Start of AVAILABLE RECORDS

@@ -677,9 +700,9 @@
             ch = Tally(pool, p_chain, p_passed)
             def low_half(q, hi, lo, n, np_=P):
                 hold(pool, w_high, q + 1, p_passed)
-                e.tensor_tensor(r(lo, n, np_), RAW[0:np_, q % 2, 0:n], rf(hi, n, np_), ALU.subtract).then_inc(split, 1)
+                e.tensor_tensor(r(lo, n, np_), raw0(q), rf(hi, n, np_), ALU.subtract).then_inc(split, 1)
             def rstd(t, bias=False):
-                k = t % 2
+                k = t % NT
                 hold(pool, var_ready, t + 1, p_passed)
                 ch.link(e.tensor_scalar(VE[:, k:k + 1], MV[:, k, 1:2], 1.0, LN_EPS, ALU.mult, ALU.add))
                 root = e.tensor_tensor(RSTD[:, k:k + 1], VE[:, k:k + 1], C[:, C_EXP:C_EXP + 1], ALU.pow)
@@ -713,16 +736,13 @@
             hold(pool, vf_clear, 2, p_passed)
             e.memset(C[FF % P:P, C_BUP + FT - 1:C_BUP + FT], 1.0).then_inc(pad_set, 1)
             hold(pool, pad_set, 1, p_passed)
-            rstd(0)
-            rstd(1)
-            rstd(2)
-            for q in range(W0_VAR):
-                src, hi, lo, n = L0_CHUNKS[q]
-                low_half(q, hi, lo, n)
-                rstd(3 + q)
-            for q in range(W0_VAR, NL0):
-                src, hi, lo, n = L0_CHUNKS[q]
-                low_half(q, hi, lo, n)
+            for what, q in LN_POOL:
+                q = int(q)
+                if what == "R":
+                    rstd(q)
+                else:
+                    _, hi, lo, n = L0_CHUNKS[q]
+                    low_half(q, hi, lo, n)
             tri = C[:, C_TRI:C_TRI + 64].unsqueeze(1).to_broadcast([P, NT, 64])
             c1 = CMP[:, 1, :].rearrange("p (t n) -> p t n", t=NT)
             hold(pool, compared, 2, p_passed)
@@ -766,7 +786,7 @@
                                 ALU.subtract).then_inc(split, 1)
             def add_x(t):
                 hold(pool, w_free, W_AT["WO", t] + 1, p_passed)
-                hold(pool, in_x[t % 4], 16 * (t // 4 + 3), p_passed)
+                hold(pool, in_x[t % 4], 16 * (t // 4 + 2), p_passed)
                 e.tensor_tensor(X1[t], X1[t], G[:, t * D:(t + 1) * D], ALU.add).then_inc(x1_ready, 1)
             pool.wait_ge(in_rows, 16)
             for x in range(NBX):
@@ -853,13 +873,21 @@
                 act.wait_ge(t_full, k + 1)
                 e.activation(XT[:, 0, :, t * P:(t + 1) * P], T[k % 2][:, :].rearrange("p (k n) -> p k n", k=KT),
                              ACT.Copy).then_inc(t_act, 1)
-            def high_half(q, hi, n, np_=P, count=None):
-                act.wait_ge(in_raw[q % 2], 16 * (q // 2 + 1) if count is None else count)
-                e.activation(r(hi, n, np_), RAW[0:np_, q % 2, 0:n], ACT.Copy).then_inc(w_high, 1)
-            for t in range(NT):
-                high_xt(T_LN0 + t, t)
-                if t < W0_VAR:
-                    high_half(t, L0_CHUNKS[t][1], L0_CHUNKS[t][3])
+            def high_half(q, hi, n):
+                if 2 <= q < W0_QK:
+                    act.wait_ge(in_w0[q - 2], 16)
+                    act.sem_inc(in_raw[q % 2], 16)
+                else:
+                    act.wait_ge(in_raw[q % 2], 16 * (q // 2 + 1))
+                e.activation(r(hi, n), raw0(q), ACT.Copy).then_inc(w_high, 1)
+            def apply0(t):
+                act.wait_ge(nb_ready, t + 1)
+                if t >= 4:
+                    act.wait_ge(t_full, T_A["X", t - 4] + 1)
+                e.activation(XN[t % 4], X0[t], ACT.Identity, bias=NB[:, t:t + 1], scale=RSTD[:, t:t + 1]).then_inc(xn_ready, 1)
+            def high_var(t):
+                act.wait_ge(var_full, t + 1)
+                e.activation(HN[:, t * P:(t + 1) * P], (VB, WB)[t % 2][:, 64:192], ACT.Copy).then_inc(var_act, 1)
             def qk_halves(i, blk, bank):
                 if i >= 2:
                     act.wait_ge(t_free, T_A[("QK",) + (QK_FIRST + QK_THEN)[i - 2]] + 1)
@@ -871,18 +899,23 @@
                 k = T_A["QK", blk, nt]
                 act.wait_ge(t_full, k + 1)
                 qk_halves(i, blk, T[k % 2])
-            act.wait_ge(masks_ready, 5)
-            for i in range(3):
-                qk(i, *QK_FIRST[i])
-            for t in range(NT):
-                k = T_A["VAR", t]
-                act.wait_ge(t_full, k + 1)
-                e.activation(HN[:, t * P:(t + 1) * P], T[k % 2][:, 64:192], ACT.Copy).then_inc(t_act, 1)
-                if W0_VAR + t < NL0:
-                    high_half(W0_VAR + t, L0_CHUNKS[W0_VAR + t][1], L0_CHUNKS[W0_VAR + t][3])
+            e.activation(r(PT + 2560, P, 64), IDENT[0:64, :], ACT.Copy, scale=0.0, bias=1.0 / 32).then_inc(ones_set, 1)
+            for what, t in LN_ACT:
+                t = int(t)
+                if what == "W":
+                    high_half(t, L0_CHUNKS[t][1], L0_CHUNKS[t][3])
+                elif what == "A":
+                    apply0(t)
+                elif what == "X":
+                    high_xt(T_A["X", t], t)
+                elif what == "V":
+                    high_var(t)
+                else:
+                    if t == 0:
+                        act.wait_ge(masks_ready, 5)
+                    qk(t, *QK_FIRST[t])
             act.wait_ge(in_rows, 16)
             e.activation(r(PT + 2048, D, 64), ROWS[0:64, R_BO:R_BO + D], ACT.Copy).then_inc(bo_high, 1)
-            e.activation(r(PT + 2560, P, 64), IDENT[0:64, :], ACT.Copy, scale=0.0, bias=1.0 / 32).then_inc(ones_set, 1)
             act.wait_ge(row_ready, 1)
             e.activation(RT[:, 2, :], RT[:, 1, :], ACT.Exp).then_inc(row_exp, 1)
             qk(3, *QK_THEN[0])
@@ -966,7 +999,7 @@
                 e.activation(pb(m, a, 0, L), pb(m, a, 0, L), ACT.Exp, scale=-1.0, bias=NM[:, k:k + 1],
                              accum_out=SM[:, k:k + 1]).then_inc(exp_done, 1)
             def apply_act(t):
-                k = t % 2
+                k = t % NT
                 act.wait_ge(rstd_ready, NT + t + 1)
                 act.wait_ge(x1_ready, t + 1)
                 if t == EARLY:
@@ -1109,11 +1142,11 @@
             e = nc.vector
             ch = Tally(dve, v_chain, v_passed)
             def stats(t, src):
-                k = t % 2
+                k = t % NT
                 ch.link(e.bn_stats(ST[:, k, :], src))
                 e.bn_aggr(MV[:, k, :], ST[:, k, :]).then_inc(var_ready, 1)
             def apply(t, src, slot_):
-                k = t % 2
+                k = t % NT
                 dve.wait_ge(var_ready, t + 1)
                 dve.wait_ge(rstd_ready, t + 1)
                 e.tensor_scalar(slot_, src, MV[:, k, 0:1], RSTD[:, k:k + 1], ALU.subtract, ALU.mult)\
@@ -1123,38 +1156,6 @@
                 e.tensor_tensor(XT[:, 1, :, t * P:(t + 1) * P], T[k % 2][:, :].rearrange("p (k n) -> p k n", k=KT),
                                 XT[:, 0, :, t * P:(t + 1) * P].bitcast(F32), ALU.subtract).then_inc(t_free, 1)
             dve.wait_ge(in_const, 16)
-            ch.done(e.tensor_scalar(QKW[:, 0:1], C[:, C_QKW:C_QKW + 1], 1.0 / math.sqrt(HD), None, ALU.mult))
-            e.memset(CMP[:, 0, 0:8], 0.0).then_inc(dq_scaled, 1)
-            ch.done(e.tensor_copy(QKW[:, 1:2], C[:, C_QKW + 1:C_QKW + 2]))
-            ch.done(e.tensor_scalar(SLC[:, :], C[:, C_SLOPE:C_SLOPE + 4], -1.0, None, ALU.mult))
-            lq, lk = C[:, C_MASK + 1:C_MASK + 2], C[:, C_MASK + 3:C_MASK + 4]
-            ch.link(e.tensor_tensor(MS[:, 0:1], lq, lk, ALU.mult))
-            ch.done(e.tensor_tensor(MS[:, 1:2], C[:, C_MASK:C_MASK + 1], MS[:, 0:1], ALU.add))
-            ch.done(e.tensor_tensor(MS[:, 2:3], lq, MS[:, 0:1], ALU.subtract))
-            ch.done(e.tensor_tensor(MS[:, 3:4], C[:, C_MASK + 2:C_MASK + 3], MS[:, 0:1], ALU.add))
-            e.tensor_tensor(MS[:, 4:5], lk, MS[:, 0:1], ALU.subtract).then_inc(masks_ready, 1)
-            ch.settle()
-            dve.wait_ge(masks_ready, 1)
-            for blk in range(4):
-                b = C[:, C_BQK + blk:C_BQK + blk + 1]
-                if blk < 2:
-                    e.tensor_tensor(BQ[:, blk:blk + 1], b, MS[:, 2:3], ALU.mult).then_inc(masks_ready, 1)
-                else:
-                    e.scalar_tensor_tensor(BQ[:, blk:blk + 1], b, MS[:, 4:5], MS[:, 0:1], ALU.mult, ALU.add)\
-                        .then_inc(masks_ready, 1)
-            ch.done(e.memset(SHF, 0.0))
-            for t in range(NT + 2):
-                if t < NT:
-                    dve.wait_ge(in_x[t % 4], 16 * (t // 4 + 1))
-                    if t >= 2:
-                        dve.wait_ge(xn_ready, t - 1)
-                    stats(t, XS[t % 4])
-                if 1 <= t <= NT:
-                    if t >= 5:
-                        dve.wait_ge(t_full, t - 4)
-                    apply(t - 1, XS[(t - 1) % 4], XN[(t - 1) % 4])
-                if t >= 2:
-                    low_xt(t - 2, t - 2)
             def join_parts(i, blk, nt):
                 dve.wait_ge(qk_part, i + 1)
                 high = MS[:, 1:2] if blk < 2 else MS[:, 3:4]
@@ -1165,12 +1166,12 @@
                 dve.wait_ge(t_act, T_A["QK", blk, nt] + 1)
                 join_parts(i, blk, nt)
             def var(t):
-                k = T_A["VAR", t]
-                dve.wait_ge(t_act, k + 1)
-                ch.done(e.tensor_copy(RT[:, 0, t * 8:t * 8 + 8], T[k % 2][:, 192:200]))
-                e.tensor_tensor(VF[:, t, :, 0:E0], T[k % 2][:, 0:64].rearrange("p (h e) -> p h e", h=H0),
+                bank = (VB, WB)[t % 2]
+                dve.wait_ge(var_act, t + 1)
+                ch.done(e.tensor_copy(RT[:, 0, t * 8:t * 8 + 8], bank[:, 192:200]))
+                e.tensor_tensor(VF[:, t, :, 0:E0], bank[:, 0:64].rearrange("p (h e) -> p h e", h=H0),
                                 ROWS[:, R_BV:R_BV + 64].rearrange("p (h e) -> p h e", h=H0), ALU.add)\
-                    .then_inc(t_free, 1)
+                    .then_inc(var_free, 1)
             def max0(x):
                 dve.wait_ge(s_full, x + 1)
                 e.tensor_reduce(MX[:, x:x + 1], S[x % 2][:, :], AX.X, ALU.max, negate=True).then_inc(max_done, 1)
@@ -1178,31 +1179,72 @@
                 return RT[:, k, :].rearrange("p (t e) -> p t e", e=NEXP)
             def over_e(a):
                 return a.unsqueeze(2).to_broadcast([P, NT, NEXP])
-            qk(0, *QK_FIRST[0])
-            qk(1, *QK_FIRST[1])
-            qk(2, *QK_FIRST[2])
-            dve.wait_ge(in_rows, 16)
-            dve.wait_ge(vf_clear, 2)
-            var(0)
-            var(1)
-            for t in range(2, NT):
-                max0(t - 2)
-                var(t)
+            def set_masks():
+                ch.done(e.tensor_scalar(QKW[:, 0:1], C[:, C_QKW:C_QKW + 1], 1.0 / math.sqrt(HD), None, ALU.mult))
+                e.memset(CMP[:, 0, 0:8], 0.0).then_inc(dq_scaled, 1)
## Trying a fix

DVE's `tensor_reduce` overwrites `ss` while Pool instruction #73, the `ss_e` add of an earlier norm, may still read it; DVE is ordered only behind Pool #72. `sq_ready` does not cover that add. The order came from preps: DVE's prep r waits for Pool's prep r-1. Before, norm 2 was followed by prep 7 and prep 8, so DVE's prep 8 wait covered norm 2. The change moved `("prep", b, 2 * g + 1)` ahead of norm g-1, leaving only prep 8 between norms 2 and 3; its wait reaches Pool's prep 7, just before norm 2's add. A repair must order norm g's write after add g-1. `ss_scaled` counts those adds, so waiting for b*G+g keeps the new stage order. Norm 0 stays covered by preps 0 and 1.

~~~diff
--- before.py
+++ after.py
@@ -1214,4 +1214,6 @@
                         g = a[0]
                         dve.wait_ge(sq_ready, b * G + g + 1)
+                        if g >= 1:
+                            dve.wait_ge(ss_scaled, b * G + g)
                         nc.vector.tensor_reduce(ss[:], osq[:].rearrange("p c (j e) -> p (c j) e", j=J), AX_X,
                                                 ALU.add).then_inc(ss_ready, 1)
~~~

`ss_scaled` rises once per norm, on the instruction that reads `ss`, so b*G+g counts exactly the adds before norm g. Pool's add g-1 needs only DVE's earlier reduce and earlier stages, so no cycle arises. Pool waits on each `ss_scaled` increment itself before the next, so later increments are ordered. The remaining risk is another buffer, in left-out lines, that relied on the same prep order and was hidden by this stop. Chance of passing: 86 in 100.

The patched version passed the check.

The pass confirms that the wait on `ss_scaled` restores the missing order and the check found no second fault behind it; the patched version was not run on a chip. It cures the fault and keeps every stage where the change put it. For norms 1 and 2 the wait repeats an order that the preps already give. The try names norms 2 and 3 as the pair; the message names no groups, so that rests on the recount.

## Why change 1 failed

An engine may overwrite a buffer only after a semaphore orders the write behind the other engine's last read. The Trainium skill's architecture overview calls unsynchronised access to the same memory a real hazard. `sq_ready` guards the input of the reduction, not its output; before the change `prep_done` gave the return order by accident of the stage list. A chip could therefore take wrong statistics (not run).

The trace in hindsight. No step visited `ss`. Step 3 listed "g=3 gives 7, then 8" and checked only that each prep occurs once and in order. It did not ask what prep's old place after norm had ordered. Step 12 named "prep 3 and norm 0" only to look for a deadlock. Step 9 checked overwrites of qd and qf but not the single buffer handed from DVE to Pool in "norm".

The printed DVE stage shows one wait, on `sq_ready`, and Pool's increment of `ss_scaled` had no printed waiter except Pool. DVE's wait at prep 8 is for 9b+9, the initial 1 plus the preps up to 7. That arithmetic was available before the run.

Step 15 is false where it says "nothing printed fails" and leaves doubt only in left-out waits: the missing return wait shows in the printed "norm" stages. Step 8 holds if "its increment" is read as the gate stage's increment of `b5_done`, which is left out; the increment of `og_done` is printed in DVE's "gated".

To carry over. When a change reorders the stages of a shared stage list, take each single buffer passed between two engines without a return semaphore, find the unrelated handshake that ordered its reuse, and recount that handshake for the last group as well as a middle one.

End of AVAILABLE RECORDS
Start of AVAILABLE RECORDS

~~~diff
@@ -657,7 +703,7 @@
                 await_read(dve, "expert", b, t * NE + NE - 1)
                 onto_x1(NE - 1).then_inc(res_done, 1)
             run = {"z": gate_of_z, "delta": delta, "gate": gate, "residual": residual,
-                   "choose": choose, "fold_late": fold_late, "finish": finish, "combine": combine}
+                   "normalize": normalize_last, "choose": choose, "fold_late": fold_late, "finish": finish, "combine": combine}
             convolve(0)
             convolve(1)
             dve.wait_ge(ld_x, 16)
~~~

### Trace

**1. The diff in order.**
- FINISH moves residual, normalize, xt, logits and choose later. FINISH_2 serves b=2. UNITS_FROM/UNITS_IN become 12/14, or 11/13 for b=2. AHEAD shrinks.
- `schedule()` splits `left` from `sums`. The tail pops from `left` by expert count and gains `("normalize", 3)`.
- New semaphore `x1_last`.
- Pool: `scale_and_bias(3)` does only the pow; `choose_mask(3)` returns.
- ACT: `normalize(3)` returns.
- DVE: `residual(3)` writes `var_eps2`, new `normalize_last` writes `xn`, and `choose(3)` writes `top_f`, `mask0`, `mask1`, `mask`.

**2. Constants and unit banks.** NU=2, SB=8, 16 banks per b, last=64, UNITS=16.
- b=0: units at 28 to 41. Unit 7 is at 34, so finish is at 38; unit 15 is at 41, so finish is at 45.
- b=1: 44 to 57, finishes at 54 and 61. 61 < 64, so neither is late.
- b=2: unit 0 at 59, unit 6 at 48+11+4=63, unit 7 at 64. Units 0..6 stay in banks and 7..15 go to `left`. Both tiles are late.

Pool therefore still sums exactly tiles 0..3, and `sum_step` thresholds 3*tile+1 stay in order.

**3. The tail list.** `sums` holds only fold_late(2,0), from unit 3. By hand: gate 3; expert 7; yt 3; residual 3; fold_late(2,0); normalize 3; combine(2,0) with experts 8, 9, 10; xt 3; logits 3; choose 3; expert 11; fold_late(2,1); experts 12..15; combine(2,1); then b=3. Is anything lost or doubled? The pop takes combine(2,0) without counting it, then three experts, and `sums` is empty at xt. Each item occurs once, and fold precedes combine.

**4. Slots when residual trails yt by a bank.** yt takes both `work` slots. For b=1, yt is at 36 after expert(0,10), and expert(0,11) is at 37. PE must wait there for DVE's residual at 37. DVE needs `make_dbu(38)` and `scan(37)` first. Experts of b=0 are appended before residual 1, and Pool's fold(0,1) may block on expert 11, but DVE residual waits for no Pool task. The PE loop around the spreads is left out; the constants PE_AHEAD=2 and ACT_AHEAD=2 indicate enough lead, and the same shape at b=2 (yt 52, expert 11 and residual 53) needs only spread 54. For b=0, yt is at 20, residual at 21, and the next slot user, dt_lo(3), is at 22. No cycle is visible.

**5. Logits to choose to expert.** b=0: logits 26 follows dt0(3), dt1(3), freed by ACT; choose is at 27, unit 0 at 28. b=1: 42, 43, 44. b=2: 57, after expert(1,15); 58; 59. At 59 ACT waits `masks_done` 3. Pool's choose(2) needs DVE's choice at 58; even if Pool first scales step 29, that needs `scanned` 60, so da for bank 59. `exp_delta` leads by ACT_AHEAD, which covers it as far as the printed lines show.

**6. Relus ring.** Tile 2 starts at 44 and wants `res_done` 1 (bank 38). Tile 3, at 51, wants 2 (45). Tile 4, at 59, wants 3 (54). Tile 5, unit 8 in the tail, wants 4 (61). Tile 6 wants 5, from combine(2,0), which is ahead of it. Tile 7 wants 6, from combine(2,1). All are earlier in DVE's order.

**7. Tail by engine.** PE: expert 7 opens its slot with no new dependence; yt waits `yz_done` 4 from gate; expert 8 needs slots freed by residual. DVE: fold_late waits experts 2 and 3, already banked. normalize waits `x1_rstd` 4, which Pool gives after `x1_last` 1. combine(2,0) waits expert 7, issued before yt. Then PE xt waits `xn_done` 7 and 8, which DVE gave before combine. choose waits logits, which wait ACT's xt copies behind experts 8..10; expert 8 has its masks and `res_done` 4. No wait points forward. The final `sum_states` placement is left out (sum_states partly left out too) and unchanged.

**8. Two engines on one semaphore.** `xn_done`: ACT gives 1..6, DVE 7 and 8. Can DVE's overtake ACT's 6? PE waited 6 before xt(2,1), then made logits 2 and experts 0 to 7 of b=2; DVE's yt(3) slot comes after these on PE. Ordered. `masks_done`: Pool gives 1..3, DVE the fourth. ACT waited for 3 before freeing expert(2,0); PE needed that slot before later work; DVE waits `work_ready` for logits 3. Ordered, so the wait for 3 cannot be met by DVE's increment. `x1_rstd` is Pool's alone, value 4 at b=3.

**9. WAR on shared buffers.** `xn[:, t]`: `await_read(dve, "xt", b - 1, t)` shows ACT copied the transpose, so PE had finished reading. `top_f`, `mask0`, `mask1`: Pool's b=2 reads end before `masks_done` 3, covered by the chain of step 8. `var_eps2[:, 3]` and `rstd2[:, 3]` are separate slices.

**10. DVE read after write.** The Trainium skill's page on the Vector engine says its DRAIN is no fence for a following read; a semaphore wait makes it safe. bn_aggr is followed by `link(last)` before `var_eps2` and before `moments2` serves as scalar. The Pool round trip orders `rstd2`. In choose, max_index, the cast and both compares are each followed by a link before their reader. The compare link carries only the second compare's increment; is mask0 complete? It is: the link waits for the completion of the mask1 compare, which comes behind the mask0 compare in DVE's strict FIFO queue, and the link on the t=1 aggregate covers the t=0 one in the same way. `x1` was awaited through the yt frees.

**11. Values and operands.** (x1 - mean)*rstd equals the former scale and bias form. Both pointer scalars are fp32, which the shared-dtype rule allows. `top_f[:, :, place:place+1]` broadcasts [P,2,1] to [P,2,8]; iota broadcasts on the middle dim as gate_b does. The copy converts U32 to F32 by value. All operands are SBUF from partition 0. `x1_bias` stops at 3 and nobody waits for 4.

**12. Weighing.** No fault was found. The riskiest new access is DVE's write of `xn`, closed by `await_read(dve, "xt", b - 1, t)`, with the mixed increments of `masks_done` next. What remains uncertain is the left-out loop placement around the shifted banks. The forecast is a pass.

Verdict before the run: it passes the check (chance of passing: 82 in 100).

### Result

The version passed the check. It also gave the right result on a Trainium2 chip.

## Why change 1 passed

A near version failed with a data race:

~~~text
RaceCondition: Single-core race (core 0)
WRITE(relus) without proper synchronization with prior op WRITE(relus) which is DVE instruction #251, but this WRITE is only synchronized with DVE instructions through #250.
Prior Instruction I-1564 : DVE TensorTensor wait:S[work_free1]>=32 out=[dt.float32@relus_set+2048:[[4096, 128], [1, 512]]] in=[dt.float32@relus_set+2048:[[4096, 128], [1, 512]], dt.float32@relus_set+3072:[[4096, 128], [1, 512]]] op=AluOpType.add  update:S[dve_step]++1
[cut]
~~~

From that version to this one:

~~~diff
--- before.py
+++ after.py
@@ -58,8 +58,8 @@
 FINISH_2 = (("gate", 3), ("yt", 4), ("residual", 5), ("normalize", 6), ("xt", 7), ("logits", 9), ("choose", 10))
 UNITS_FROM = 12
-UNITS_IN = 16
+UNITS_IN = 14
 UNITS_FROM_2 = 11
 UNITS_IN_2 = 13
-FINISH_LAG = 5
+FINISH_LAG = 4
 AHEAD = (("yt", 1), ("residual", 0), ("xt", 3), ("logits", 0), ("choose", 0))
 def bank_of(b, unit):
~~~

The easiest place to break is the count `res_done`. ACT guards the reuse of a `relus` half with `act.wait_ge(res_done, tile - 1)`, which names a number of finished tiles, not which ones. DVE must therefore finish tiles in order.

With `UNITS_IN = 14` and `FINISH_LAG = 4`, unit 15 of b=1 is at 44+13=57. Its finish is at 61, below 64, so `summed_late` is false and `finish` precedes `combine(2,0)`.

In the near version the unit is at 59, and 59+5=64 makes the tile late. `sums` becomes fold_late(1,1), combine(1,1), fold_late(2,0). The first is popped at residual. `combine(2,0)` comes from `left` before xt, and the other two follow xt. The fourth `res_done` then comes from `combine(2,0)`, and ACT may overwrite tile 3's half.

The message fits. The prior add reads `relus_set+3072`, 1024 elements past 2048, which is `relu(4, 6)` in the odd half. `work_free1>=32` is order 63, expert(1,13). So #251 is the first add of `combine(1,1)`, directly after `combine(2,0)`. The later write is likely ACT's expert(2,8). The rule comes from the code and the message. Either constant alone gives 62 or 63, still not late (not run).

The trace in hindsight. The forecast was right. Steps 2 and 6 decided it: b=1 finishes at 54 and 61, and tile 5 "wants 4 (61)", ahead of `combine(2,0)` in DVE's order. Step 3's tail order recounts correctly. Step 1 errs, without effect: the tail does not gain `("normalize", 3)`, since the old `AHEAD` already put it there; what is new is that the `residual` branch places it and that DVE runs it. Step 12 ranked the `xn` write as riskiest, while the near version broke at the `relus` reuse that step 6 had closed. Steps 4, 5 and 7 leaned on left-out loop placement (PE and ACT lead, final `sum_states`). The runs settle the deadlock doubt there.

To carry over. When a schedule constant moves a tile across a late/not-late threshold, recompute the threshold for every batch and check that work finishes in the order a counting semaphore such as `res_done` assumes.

End of AVAILABLE RECORDS

▶ PROBLEM REQUIREMENTS
Pull out every line in the data above that has the word "banks".

▶ RESULT OF THIS EXERCISE
**2. Constants and unit banks.** NU=2, SB=8, 16 banks per b, last=64, UNITS=16.
- b=2: unit 0 at 59, unit 6 at 48+11+4=63, unit 7 at 64. Units 0..6 stay in banks and 7..15 go to `left`. Both tiles are late.
**12. Weighing.** No fault was found. The riskiest new access is DVE's write of `xn`, closed by `await_read(dve, "xt", b - 1, t)`, with the mixed increments of `masks_done` next. What remains uncertain is the left-out loop placement around the shifted banks. The forecast is a pass.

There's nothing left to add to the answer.